*Brief*.
Nothing should be left out. Give all the data again exactly as written.

*Records for the task*.
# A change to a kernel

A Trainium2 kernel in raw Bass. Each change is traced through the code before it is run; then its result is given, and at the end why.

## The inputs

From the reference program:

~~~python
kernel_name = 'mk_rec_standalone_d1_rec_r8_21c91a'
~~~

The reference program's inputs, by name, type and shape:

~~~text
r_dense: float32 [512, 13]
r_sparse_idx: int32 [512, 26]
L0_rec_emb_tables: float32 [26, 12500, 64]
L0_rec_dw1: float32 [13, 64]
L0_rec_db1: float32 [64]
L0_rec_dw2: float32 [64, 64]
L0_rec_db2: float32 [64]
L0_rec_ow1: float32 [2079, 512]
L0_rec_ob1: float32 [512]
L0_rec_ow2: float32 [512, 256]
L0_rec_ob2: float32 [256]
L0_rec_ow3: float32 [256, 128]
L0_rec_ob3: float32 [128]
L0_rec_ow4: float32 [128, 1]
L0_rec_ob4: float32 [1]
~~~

*Solution to the problem*.
# A change to a kernel

A Trainium2 kernel in raw Bass. Each change is traced through the code before it is run; then its result is given, and at the end why.

## The inputs

From the reference program:

~~~python
kernel_name = 'mk_rec_standalone_d1_rec_r8_21c91a'
~~~

The reference program's inputs, by name, type and shape:

~~~text
r_dense: float32 [512, 13]
r_sparse_idx: int32 [512, 26]
L0_rec_emb_tables: float32 [26, 12500, 64]
L0_rec_dw1: float32 [13, 64]
L0_rec_db1: float32 [64]
L0_rec_dw2: float32 [64, 64]
L0_rec_db2: float32 [64]
L0_rec_ow1: float32 [2079, 512]
L0_rec_ob1: float32 [512]
L0_rec_ow2: float32 [512, 256]
L0_rec_ob2: float32 [256]
L0_rec_ow3: float32 [256, 128]
L0_rec_ob3: float32 [128]
L0_rec_ow4: float32 [128, 1]
L0_rec_ob4: float32 [1]
~~~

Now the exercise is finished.